◆ SOURCE RECORDS ◆
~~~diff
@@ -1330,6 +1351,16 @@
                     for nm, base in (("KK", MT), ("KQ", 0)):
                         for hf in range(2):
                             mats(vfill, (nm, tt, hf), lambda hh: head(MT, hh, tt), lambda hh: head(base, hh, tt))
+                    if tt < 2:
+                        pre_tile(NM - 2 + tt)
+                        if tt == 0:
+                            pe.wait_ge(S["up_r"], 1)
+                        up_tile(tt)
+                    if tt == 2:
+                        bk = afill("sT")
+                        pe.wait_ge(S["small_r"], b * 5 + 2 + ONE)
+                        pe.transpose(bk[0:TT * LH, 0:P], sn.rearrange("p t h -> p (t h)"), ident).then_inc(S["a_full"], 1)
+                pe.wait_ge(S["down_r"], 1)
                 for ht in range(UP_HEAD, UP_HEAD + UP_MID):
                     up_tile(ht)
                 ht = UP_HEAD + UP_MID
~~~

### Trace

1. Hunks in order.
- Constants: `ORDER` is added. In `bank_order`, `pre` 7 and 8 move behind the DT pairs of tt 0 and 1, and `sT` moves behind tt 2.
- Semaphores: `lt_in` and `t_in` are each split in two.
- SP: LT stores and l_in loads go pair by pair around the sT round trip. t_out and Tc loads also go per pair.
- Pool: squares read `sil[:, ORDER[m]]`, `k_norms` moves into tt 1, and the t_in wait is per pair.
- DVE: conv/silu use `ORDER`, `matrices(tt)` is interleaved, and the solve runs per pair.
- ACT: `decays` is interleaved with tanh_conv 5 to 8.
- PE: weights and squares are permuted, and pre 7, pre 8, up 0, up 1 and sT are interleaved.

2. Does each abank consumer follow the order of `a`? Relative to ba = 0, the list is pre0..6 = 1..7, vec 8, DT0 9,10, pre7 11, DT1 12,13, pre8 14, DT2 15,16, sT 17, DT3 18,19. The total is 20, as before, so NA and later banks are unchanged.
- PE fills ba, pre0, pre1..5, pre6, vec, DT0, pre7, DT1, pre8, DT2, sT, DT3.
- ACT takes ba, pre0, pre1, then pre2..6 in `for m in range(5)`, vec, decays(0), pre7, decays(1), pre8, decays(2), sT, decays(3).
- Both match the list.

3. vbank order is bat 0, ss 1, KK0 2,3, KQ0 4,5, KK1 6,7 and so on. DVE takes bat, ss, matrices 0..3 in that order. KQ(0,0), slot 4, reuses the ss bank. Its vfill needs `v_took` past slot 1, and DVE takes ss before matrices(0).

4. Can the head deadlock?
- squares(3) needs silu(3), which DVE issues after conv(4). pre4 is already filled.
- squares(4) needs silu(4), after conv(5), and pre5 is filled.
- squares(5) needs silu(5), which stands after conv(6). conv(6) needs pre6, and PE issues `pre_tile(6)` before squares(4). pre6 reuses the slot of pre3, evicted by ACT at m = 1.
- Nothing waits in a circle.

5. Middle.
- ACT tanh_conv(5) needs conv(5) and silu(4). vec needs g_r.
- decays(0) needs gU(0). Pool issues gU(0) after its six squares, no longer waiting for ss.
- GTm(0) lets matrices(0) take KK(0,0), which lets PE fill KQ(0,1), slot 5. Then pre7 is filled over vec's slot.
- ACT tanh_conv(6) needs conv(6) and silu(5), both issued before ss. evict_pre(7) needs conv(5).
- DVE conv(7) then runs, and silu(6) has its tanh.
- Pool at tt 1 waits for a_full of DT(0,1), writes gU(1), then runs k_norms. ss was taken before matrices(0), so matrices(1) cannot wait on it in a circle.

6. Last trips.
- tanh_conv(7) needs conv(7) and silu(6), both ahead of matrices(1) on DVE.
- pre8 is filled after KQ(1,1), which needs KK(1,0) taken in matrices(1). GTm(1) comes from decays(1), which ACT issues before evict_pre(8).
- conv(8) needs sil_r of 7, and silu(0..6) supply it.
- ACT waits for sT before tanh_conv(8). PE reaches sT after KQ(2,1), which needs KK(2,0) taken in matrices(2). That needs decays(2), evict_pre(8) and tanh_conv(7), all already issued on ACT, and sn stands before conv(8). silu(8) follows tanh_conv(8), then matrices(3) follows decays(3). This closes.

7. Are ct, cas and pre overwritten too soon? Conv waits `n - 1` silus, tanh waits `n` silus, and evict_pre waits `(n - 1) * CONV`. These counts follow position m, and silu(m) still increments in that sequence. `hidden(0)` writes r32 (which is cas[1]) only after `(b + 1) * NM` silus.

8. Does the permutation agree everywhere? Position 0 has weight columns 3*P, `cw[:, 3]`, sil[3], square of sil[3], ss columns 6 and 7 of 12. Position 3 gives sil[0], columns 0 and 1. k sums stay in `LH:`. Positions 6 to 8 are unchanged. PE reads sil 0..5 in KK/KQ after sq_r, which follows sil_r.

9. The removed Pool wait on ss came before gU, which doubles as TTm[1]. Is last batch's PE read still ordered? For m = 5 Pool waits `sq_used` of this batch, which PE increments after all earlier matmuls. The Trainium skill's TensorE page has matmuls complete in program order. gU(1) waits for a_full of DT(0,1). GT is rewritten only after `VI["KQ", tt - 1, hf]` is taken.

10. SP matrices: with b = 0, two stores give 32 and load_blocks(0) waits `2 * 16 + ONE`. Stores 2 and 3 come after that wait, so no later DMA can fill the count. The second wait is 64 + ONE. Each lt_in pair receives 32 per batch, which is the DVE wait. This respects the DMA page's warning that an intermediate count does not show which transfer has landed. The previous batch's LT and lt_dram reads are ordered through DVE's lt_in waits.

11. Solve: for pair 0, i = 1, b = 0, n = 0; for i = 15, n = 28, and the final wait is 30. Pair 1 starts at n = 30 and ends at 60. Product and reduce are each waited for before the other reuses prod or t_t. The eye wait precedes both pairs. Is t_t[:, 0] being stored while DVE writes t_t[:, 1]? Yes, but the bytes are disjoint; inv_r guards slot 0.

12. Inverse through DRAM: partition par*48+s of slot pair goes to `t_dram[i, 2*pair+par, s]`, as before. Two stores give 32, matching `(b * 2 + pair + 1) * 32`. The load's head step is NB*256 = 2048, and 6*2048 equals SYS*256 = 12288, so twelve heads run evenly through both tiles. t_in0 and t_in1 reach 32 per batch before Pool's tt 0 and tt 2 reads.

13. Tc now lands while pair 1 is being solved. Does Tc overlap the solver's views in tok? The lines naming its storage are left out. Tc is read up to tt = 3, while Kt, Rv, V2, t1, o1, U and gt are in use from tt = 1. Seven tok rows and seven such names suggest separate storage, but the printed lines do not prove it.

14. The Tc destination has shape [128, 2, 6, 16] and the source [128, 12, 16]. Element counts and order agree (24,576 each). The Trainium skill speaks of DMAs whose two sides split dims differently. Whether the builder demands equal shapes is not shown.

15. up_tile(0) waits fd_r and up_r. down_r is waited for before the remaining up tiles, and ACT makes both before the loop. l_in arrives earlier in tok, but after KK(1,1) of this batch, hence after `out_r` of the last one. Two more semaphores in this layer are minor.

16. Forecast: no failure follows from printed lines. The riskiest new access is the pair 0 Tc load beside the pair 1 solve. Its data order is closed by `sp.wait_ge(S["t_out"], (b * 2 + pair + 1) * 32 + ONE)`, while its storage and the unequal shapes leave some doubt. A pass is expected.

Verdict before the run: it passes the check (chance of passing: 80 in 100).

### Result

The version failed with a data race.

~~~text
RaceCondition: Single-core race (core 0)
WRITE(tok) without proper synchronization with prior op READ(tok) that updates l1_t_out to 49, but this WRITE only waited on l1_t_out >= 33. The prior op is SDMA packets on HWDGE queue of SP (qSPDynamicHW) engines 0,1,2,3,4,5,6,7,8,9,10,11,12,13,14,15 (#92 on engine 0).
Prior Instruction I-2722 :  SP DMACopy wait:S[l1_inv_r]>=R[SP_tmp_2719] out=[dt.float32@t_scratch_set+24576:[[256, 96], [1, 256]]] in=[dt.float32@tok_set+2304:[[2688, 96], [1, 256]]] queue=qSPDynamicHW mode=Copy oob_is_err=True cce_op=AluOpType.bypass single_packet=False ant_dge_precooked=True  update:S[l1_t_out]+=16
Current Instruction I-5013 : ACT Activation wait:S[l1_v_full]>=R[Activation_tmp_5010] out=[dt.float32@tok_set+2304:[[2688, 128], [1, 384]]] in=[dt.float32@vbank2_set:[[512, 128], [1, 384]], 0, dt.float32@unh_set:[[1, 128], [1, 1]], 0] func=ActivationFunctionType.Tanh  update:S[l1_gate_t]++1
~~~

◆ ACTIVITY ◆
Copy all lines from the data above that contain the word "taken".

◆ OUTPUT FOR THIS EXERCISE ◆
- Pool at tt 1 waits for a_full of DT(0,1), writes gU(1), then runs k_norms. ss was taken before matrices(0), so matrices(1) cannot wait on it in a circle.
- pre8 is filled after KQ(1,1), which needs KK(1,0) taken in matrices(1). GTm(1) comes from decays(1), which ACT issues before evict_pre(8).
- ACT waits for sT before tanh_conv(8). PE reaches sT after KQ(2,1), which needs KK(2,0) taken in matrices(2). That needs decays(2), evict_pre(8) and tanh_conv(7), all already issued on ACT, and sn stands before conv(8). silu(8) follows tanh_conv(8), then matrices(3) follows decays(3). This closes.
9. The removed Pool wait on ss came before gU, which doubles as TTm[1]. Is last batch's PE read still ordered? For m = 5 Pool waits `sq_used` of this batch, which PE increments after all earlier matmuls. The Trainium skill's TensorE page has matmuls complete in program order. gU(1) waits for a_full of DT(0,1). GT is rewritten only after `VI["KQ", tt - 1, hf]` is taken.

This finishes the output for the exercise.